--- What you are asked to do ---
Make an exact copy of all the entries shown below.

[Stored entries]
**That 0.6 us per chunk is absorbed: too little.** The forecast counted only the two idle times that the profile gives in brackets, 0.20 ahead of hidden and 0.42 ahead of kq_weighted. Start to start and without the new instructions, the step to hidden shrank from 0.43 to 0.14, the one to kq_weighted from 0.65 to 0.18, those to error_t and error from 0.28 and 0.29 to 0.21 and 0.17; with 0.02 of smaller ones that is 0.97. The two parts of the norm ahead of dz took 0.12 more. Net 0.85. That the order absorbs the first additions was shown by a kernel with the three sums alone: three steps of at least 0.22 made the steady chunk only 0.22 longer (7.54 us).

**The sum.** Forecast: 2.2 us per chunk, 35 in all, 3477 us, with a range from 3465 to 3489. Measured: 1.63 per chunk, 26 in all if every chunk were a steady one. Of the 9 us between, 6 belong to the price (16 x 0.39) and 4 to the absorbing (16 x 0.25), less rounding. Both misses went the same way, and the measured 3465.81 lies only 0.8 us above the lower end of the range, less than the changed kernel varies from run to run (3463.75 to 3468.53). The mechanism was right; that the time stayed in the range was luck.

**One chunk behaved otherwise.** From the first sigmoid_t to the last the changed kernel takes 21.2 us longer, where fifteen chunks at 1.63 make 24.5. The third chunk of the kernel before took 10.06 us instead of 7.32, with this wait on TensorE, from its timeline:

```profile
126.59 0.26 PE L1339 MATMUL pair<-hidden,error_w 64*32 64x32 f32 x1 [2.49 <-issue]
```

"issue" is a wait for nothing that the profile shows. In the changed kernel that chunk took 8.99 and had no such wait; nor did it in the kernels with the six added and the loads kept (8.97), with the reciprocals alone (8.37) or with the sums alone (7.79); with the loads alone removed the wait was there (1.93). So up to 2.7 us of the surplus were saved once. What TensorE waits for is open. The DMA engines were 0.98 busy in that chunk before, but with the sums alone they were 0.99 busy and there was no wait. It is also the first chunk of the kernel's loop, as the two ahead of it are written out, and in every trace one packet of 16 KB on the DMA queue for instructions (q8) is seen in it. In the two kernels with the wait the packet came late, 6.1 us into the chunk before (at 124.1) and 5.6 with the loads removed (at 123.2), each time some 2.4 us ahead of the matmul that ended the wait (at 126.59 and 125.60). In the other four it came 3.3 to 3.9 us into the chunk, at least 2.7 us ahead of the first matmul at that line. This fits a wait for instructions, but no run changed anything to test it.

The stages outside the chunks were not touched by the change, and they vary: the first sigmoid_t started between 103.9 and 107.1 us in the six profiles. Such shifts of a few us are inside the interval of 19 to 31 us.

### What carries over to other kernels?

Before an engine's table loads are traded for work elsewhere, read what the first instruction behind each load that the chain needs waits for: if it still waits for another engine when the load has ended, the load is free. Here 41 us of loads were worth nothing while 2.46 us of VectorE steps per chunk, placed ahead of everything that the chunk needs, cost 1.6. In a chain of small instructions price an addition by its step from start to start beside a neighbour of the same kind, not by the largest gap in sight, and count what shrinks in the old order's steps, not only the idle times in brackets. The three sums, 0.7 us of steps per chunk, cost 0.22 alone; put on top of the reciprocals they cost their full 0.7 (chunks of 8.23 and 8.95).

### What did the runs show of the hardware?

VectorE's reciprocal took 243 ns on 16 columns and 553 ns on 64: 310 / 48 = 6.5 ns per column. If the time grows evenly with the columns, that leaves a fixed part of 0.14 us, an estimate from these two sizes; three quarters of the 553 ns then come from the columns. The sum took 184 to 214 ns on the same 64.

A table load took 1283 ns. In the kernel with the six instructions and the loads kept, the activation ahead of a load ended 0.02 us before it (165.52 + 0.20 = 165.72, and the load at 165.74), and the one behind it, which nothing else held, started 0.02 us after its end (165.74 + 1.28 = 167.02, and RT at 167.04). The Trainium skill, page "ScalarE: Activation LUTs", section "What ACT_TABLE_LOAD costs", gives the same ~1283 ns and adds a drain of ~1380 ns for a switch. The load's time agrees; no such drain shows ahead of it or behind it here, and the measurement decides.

--- Solution to this problem ---
**That 0.6 us per chunk is absorbed: too little.** The forecast counted only the two idle times that the profile gives in brackets, 0.20 ahead of hidden and 0.42 ahead of kq_weighted. Start to start and without the new instructions, the step to hidden shrank from 0.43 to 0.14, the one to kq_weighted from 0.65 to 0.18, those to error_t and error from 0.28 and 0.29 to 0.21 and 0.17; with 0.02 of smaller ones that is 0.97. The two parts of the norm ahead of dz took 0.12 more. Net 0.85. That the order absorbs the first additions was shown by a kernel with the three sums alone: three steps of at least 0.22 made the steady chunk only 0.22 longer (7.54 us).

**The sum.** Forecast: 2.2 us per chunk, 35 in all, 3477 us, with a range from 3465 to 3489. Measured: 1.63 per chunk, 26 in all if every chunk were a steady one. Of the 9 us between, 6 belong to the price (16 x 0.39) and 4 to the absorbing (16 x 0.25), less rounding. Both misses went the same way, and the measured 3465.81 lies only 0.8 us above the lower end of the range, less than the changed kernel varies from run to run (3463.75 to 3468.53). The mechanism was right; that the time stayed in the range was luck.

**One chunk behaved otherwise.** From the first sigmoid_t to the last the changed kernel takes 21.2 us longer, where fifteen chunks at 1.63 make 24.5. The third chunk of the kernel before took 10.06 us instead of 7.32, with this wait on TensorE, from its timeline:

```profile
126.59 0.26 PE L1339 MATMUL pair<-hidden,error_w 64*32 64x32 f32 x1 [2.49 <-issue]
```

"issue" is a wait for nothing that the profile shows. In the changed kernel that chunk took 8.99 and had no such wait; nor did it in the kernels with the six added and the loads kept (8.97), with the reciprocals alone (8.37) or with the sums alone (7.79); with the loads alone removed the wait was there (1.93). So up to 2.7 us of the surplus were saved once. What TensorE waits for is open. The DMA engines were 0.98 busy in that chunk before, but with the sums alone they were 0.99 busy and there was no wait. It is also the first chunk of the kernel's loop, as the two ahead of it are written out, and in every trace one packet of 16 KB on the DMA queue for instructions (q8) is seen in it. In the two kernels with the wait the packet came late, 6.1 us into the chunk before (at 124.1) and 5.6 with the loads removed (at 123.2), each time some 2.4 us ahead of the matmul that ended the wait (at 126.59 and 125.60). In the other four it came 3.3 to 3.9 us into the chunk, at least 2.7 us ahead of the first matmul at that line. This fits a wait for instructions, but no run changed anything to test it.

The stages outside the chunks were not touched by the change, and they vary: the first sigmoid_t started between 103.9 and 107.1 us in the six profiles. Such shifts of a few us are inside the interval of 19 to 31 us.

### What carries over to other kernels?

Before an engine's table loads are traded for work elsewhere, read what the first instruction behind each load that the chain needs waits for: if it still waits for another engine when the load has ended, the load is free. Here 41 us of loads were worth nothing while 2.46 us of VectorE steps per chunk, placed ahead of everything that the chunk needs, cost 1.6. In a chain of small instructions price an addition by its step from start to start beside a neighbour of the same kind, not by the largest gap in sight, and count what shrinks in the old order's steps, not only the idle times in brackets. The three sums, 0.7 us of steps per chunk, cost 0.22 alone; put on top of the reciprocals they cost their full 0.7 (chunks of 8.23 and 8.95).

### What did the runs show of the hardware?

VectorE's reciprocal took 243 ns on 16 columns and 553 ns on 64: 310 / 48 = 6.5 ns per column. If the time grows evenly with the columns, that leaves a fixed part of 0.14 us, an estimate from these two sizes; three quarters of the 553 ns then come from the columns. The sum took 184 to 214 ns on the same 64.

A table load took 1283 ns. In the kernel with the six instructions and the loads kept, the activation ahead of a load ended 0.02 us before it (165.52 + 0.20 = 165.72, and the load at 165.74), and the one behind it, which nothing else held, started 0.02 us after its end (165.74 + 1.28 = 167.02, and RT at 167.04). The Trainium skill, page "ScalarE: Activation LUTs", section "What ACT_TABLE_LOAD costs", gives the same ~1283 ns and adds a drain of ~1380 ns for a switch. The load's time agrees; no such drain shows ahead of it or behind it here, and the measurement decides.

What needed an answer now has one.